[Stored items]
════════════════════
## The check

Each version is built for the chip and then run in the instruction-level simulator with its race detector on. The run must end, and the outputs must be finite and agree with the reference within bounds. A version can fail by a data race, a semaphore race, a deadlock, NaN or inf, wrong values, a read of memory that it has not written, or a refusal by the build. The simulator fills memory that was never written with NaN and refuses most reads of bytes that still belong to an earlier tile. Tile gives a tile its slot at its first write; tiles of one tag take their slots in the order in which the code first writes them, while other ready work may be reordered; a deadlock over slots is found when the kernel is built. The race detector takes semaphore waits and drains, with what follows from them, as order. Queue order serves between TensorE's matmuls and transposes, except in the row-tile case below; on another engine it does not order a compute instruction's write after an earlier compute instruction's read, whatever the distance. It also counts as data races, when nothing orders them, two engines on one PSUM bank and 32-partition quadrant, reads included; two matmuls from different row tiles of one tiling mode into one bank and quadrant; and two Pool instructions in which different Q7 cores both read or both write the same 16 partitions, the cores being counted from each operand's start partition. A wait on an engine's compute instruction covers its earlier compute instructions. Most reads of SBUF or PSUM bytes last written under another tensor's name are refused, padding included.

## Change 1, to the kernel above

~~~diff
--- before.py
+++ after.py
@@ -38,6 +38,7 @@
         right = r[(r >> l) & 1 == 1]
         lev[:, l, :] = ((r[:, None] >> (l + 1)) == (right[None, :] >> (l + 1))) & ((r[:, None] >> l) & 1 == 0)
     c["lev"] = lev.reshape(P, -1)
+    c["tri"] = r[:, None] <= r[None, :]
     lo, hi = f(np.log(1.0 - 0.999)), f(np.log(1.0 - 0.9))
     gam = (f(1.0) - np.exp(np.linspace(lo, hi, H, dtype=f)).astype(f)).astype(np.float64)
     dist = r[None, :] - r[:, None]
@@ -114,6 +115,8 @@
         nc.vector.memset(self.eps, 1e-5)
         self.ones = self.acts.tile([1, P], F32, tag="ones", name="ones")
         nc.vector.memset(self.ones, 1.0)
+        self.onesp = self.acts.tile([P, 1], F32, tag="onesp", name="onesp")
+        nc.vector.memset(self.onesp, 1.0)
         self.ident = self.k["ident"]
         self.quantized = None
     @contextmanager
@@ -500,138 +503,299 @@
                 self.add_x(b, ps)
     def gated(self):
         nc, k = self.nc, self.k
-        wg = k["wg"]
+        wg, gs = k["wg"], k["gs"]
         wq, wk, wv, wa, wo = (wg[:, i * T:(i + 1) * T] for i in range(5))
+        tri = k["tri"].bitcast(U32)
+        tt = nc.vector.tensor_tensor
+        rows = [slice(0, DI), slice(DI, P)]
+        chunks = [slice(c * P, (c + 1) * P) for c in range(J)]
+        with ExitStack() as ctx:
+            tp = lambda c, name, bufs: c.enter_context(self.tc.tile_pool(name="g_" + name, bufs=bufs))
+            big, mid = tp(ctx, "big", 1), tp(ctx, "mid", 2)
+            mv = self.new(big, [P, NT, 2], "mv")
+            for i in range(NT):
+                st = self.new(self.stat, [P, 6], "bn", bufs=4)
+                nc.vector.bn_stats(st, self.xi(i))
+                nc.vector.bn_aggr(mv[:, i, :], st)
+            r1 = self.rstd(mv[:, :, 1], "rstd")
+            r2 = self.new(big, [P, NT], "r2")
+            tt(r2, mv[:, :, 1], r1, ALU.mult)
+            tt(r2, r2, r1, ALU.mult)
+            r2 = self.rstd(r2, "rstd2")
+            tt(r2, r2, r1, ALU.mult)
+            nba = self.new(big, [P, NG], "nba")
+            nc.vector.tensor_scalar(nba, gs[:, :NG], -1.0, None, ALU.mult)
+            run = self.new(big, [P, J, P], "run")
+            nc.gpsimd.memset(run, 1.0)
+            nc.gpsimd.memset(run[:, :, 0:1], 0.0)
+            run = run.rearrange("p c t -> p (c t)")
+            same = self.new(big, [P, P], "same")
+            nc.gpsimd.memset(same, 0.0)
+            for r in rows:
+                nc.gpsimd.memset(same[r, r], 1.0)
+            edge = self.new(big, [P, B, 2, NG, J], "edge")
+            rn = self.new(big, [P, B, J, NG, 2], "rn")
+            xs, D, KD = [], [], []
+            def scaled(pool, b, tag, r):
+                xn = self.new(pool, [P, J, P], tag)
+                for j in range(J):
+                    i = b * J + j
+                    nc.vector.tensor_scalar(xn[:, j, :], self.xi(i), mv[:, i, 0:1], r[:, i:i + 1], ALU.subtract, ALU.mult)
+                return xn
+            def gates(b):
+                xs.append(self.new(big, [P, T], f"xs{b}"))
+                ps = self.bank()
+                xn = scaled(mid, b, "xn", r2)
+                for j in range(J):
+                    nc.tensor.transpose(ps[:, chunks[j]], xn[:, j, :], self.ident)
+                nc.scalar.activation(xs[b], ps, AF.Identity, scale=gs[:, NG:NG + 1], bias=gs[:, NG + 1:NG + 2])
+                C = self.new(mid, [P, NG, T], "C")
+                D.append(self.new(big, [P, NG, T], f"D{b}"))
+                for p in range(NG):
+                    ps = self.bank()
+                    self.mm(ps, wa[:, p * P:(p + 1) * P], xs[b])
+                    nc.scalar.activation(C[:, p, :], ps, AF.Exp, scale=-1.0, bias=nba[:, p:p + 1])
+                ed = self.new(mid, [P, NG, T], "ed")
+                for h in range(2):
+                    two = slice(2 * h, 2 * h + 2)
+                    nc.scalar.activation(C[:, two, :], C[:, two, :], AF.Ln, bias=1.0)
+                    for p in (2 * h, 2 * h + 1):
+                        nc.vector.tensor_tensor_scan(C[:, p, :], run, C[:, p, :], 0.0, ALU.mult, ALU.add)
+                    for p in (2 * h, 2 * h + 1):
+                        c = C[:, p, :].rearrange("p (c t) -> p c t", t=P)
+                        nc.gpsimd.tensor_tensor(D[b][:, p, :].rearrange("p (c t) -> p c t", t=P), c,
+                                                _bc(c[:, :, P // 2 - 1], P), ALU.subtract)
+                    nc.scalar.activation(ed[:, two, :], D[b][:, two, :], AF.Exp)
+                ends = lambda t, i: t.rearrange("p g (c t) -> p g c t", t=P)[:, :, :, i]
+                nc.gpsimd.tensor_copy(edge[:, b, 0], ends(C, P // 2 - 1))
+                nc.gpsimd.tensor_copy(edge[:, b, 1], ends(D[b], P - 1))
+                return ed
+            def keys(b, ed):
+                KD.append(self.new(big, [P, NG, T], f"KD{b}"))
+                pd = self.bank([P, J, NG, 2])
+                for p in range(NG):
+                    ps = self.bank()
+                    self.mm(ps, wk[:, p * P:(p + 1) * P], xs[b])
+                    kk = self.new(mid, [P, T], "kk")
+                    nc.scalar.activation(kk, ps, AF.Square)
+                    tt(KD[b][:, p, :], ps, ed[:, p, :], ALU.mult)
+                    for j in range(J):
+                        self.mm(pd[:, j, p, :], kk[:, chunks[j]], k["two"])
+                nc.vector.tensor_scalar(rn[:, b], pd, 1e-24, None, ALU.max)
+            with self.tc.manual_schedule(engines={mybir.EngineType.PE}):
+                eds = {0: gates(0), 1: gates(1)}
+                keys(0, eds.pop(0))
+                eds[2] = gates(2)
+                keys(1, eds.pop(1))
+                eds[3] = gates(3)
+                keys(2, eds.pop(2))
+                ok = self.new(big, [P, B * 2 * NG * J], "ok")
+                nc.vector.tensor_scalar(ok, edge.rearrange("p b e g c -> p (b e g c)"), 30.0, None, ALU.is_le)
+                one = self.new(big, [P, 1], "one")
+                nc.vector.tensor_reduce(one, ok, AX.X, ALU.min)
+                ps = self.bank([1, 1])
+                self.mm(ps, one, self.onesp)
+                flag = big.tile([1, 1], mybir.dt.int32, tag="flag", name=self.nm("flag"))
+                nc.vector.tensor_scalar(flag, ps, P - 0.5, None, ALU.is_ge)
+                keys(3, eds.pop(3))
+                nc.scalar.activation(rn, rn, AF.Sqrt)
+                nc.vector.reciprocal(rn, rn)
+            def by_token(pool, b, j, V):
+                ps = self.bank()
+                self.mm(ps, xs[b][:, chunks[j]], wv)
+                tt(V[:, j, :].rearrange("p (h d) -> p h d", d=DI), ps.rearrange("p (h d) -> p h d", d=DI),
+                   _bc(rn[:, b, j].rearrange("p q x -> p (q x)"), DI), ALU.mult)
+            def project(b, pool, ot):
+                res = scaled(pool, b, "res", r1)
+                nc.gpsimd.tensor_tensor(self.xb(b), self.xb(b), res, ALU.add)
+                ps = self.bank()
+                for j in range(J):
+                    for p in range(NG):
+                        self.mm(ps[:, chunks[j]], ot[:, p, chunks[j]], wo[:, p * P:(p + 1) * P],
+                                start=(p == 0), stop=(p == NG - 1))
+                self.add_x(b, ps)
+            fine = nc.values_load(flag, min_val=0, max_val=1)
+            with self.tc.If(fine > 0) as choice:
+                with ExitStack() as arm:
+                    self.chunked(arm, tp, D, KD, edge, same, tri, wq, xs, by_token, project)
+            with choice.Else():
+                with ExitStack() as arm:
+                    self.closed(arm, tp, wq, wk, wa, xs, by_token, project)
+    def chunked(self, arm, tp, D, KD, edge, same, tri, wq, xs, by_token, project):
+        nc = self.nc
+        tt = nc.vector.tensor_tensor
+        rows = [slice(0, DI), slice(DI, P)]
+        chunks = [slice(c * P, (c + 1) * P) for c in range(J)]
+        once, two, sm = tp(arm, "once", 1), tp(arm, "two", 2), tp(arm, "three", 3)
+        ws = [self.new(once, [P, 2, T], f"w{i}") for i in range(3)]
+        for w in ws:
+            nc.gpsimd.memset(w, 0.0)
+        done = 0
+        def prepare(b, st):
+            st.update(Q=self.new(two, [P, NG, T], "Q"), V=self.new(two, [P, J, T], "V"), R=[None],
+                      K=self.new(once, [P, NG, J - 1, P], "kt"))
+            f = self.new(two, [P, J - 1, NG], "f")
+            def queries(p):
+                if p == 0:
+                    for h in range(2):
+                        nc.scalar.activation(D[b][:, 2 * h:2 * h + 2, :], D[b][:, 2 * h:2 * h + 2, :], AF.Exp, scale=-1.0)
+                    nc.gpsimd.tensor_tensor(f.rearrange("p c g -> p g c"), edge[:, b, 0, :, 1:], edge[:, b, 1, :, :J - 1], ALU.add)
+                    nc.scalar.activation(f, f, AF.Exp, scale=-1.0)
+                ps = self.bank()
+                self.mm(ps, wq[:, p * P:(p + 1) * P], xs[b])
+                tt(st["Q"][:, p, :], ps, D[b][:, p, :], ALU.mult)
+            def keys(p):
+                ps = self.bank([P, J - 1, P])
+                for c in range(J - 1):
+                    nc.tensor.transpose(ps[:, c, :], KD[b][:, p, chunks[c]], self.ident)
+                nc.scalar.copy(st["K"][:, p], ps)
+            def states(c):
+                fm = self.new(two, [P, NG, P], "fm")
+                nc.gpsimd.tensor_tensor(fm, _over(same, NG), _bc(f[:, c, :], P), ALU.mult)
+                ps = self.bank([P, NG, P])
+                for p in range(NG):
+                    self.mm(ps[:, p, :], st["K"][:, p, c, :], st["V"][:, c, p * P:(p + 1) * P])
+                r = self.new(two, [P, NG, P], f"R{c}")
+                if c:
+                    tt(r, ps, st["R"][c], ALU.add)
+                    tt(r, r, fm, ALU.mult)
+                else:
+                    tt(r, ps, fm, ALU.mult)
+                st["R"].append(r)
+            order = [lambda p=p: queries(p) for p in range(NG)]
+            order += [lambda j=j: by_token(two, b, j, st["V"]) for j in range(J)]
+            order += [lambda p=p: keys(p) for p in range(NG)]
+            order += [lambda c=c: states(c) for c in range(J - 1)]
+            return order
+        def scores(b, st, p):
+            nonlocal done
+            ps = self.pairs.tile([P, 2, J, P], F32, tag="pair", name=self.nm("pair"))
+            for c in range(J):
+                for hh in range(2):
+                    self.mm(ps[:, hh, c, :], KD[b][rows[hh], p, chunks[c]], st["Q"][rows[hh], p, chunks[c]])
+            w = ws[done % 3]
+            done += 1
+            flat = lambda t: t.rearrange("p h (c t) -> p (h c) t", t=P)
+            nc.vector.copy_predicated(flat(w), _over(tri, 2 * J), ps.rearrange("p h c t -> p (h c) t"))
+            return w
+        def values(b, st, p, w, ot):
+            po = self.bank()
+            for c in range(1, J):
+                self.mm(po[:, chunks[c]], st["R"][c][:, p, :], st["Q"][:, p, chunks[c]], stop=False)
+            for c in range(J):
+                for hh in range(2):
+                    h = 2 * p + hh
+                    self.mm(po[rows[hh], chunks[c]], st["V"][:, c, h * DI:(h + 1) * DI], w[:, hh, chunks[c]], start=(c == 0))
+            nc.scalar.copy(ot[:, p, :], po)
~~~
════════════════════
■ Task objective ■
From the records above, copy each line that contains the word "mybir".

■ Exercise response ■
+            with self.tc.manual_schedule(engines={mybir.EngineType.PE}):
+                flag = big.tile([1, 1], mybir.dt.int32, tag="flag", name=self.nm("flag"))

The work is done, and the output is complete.